Congratulations to the several PMAGE students, postdocs, and professors who have been selected to give talks and poster presentations at this year's ASHG conference in Montreal, Canada.  The conference is from October 11-14th, 2011.  Special congrats to Gaurav Bhatia and Noah Zaitlen, who were both selected for a 2011 ASHG Trainee Research Semifinalist Award.  To see details about PMAGE members' presentations, please click here.   

 

Awards

Mingfeng Zhang, who works with Jiali Han, has been selected to receive a Molecular Epidemiology Working Group of the American Association for Cancer Research (AACR) (MEG) Scholar-In-Training Award for the AACR 102nd Annual Meeting 2011, in Orlando, FL, USA, April 2-6, 2011.  The MEG supports only three awards for the most meritorious proffered papers in molecular epidemiology!  The title of her abstract is "Integrating Pathway Analysis amd Genetics of Gene Expression for Genome-wide Association Study of Basal Cell Carcinoma".

 

Highlighted Publications

High-percent mammographic density is one of the strongest risk factors for breast cancer.  In an upcoming issue of Nature Genetics, PMAGE member Sara Lindstrom and colleagues report a meta-analysis of five genome-wide association studies for percent mammographic density.  They identified an associated locus in ZNF365, which has also been associated with susceptibility to breast cancer.  This study might provide insights into the previously unexplained link between genetic variation in ZNF365 and breast cancer.  PMAGE members Aditi Hazra, David Hunter, and Peter Kraft, as well as HSPH member Rulla Tamimi, were also significant contributors to this study.

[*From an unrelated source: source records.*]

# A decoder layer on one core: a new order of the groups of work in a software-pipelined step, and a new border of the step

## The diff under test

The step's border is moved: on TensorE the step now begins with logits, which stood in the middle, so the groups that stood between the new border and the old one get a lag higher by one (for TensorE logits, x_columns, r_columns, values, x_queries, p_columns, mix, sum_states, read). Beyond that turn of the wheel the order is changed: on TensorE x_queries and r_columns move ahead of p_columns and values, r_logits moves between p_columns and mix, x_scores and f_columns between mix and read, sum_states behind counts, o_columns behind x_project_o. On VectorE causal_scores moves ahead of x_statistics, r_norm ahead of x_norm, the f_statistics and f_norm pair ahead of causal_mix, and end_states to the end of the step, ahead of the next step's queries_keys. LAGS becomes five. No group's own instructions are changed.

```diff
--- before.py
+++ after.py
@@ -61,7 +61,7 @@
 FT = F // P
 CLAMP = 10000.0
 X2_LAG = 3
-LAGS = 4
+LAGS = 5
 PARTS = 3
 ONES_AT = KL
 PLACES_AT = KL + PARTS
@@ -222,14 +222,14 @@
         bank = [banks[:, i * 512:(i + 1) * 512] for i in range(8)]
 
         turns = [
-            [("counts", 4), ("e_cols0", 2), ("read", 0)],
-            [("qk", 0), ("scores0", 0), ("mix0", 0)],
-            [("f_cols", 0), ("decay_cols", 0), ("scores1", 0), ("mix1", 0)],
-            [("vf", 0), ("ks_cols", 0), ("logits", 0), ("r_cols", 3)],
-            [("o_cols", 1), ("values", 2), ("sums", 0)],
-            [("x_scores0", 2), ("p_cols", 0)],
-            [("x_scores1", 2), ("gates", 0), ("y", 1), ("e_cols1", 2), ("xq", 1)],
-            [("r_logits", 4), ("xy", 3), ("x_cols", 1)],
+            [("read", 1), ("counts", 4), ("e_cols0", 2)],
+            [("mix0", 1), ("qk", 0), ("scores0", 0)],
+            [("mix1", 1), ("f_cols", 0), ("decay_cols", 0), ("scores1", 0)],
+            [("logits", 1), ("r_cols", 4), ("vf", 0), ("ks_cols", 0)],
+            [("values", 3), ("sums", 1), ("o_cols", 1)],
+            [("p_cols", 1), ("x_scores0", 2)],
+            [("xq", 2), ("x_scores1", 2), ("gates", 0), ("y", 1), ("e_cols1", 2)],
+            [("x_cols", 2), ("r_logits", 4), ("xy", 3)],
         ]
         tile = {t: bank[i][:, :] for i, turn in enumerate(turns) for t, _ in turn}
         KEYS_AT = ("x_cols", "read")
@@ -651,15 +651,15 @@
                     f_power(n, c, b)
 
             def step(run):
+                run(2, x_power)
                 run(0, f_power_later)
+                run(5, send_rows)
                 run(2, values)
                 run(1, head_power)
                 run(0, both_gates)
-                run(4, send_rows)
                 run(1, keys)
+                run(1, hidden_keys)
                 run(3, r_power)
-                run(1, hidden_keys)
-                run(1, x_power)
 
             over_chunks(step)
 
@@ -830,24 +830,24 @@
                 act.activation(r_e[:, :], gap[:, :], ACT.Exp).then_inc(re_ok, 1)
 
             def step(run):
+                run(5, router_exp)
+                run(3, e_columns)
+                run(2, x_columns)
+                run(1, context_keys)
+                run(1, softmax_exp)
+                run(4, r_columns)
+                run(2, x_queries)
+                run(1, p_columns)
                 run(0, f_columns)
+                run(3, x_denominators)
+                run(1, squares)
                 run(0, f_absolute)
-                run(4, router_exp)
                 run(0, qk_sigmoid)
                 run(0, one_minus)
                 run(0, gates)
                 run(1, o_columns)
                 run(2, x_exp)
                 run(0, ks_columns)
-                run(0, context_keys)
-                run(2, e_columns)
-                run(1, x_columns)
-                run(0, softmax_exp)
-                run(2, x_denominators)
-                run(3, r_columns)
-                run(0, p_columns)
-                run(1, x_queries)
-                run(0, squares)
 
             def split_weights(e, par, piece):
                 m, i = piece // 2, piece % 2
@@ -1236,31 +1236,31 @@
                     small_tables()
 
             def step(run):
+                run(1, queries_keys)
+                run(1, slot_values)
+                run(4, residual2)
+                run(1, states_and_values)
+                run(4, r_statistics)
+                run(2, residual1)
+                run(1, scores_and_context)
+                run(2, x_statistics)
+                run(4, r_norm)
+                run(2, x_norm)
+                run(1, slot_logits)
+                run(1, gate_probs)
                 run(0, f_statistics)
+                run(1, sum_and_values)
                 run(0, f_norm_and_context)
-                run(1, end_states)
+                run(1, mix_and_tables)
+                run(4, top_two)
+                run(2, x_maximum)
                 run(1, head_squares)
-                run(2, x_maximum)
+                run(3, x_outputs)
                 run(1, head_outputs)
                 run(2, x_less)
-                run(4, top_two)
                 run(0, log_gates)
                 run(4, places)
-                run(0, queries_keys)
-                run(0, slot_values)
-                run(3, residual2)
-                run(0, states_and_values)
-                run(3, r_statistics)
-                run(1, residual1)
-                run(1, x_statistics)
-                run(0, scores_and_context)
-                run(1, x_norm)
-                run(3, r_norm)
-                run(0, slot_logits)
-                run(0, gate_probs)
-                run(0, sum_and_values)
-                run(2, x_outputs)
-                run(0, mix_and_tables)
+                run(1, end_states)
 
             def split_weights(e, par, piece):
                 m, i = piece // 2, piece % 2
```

Nature Genetics Online http://www.nature.com/ng/journal/v43/n3/full/ng.760.html


 

 

Grants 

Alkes Price was awarded R01 HG006399, "Methods for Genome-wide Association Studies in Admixed Populations."  The goal of this project is to develop improved statistical methods for disease mapping in populations of mixed ancestry, fully accounting for chromosomal segments of distinct continental ancestry in these populations.  Collaborators include David Reich (HMS), Nick Patterson (Broad Institute), and Simon Myers (University of Oxford).

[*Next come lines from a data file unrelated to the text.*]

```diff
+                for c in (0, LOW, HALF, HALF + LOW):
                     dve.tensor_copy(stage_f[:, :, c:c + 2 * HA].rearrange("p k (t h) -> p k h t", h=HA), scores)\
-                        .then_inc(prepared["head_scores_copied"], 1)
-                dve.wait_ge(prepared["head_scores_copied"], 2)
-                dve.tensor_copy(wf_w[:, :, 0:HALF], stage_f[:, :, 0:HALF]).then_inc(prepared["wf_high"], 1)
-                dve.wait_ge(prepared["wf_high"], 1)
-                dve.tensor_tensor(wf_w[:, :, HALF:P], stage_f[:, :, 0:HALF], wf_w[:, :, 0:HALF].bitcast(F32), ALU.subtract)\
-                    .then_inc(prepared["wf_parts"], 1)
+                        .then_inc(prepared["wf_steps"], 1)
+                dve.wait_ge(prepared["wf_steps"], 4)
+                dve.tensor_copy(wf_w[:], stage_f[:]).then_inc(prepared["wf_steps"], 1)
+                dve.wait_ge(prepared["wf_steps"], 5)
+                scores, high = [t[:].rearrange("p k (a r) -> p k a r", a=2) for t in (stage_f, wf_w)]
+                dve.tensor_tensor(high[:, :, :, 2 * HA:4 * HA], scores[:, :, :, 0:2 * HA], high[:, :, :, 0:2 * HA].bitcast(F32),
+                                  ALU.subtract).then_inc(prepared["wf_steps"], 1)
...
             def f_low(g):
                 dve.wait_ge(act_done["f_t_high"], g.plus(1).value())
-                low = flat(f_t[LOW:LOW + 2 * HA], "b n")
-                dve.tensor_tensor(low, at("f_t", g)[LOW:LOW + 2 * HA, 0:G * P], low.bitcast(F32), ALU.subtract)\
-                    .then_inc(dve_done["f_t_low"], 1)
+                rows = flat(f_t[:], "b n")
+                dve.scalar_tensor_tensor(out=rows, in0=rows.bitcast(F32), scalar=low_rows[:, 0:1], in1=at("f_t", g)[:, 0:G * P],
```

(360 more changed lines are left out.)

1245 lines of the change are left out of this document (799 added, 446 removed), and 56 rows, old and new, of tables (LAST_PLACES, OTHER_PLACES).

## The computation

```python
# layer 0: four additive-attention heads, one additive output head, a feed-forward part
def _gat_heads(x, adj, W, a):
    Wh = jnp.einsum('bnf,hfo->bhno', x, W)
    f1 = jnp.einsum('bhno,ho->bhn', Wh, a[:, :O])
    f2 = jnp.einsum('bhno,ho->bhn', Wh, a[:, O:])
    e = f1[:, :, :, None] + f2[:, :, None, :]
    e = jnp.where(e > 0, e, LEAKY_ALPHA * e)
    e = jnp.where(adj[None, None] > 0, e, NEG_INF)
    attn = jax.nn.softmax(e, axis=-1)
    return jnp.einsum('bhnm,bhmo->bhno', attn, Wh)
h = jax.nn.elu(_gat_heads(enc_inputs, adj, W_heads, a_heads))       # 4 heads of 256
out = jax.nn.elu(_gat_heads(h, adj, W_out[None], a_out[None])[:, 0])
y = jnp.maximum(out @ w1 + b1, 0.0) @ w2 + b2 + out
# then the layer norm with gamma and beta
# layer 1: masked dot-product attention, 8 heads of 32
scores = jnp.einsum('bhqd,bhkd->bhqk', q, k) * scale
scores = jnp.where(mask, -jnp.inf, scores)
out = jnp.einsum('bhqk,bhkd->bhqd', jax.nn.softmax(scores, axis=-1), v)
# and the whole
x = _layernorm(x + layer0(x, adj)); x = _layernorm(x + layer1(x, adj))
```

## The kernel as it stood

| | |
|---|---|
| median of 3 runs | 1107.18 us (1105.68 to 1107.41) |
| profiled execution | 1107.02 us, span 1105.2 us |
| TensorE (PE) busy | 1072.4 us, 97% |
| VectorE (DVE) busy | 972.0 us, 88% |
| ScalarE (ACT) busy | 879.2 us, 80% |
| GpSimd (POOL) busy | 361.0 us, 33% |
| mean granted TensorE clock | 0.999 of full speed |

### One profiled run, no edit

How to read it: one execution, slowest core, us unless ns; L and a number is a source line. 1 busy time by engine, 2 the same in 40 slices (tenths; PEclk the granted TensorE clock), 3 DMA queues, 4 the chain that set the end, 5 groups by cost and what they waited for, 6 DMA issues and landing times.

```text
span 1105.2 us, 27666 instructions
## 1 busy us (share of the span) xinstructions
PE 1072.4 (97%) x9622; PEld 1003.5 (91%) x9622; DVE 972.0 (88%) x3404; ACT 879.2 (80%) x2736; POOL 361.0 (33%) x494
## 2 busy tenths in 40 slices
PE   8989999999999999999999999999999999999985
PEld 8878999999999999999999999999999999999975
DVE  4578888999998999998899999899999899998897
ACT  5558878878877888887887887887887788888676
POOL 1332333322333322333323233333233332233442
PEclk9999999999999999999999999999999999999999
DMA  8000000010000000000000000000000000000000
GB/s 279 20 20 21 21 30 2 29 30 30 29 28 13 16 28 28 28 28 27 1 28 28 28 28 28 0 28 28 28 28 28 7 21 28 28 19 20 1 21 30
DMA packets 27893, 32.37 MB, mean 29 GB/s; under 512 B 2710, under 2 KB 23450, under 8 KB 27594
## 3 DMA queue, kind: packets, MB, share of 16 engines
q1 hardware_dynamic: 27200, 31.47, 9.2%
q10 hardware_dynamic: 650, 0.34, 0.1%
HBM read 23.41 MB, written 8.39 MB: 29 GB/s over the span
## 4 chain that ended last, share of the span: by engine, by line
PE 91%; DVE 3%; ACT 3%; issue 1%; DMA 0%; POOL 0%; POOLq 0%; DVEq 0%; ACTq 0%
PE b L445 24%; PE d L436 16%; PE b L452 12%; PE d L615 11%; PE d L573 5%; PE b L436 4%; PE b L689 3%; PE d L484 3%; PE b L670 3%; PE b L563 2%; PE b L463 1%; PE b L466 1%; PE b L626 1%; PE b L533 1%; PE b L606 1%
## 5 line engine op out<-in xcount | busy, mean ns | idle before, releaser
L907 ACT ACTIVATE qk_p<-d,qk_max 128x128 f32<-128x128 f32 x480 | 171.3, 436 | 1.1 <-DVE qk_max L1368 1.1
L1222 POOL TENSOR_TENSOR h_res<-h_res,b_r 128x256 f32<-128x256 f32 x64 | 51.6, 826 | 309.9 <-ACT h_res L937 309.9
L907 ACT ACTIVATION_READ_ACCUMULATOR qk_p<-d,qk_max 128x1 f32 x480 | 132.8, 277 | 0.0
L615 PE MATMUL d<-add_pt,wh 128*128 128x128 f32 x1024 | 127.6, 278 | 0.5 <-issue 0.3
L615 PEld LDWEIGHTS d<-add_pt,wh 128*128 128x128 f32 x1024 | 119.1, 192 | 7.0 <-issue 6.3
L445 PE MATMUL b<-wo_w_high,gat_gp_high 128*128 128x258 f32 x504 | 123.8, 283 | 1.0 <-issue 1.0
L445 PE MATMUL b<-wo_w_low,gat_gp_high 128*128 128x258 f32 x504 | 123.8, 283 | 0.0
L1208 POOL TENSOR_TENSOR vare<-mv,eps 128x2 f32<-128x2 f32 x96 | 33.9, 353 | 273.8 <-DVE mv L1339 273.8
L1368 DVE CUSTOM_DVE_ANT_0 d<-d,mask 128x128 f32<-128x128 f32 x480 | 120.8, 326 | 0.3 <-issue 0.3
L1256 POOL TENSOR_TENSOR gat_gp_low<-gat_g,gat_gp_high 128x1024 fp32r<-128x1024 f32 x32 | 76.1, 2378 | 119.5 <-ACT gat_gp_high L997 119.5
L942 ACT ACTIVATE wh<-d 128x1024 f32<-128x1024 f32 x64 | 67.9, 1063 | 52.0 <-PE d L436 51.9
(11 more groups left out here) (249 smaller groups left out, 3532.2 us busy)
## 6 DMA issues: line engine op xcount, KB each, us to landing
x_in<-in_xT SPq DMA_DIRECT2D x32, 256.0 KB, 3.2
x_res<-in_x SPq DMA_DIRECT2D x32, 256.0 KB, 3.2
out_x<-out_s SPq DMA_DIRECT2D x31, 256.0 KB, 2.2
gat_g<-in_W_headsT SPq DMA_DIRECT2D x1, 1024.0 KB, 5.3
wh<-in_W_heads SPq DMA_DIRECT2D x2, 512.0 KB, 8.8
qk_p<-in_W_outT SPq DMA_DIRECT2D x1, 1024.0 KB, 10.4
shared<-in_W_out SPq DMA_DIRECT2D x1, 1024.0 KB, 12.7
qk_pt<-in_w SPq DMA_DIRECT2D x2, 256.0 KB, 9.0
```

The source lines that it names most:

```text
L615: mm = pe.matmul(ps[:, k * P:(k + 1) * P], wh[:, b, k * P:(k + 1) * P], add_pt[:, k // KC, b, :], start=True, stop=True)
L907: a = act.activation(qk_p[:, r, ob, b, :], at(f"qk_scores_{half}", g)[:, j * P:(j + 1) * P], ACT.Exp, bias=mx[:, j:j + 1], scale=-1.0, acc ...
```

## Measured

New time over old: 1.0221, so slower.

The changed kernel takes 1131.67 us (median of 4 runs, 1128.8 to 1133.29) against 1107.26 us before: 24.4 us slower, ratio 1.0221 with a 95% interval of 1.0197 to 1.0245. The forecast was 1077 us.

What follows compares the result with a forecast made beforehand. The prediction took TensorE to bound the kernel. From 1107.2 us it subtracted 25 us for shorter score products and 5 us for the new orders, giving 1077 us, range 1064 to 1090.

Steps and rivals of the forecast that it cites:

Liming Liang is a co-investigator on RC4 MH092707, “Using GWAS Data for Enhanced Mendelian Randomization Studies.” This proposal capitalizes on genome-wide association data to improve Mendelian Randomization techniques, which have been proposed to draw unbiased causal inferences from observational data.

Peter Kraft was awarded U01HG005922-01 "Sequencing regions associated with breast cancer risk in European and African Americans." This project will sequence the regions spanning 10-15 common breast-cancer risk markers in 1,500 European-ancestry cases and 2,250 matched controls, as well as 500 African-American cases and 1000 matched controls. These data will provide substantive insight into the genetics of breast cancer, as well as guidance on the best design and analytic strategies for future sequencing studies. Liming Liang from PMAGE will provide key methodological support. Other collaborators include Xihong Lin and Alkes Price from HSPH; Shamil Sunyaev from HMS; and Chris Haiman, Dan Stram and Gary Chen from the University of Southern California.

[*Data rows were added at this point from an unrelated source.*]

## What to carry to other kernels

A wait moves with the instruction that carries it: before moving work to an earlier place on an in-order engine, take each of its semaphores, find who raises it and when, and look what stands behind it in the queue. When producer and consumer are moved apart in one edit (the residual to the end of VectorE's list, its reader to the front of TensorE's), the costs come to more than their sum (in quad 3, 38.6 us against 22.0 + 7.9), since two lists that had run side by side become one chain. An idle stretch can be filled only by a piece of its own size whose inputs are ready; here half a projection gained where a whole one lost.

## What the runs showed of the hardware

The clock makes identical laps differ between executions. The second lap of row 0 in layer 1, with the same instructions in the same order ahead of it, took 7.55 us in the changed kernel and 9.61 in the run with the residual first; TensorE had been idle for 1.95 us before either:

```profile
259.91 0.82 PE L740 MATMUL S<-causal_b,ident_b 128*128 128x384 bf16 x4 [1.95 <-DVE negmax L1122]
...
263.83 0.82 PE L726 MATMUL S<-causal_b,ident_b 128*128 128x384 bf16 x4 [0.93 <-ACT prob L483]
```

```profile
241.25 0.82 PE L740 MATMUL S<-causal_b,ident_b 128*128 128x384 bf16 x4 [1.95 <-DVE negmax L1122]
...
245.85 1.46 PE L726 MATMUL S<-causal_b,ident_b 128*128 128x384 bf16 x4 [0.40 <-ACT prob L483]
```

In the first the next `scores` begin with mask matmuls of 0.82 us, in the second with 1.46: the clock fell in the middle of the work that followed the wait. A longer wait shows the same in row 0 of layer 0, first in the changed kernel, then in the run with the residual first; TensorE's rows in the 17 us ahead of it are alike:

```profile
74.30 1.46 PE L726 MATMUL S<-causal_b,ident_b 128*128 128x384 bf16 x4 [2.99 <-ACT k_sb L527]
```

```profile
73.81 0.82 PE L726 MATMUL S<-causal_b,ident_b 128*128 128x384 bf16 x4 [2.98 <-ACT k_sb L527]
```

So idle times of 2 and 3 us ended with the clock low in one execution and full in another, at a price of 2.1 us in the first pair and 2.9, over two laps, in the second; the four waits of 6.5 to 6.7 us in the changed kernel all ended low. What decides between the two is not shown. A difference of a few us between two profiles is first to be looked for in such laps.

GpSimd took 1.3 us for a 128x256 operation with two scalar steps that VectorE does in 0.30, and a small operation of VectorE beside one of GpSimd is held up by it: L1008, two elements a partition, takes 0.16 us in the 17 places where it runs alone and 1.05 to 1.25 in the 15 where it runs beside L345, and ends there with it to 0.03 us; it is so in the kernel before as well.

David Hunter and Peter Kraft were among the Principal Investigators awarded U19CA148065-02, "Discovery, Biology and Risk of Inherited Variants in Breast Cancer." This is a multi-project, multi -center project supported by the National Cancer Institute's Transdisciplinary Cancer Genomics Initiative (http://grants.nih.gov/grants/guide/rfa-files/RFA-CA-09-002.html). Dr. Hunter is the overall coordinating PI. Dr. Kraft is the coordinating PI for Project 3, which aims to understand the interplay between breast-cancer risk markers and modifiable risk factors and explore the utility of these markers for risk prediction and cancer prevention. The other projects will conduct a meta-analysis of existing breast-cancer genome-wide association studies to identify new markers (Doug Easton, co-ordinating PI) and study the biological mechanisms behind these markers (John Quackenbush, co-ordinating PI) . Collaborators include PMAGE member Aditi Hazra; Rulla Tamimi from HSPH; and Matt Freedman from HMS.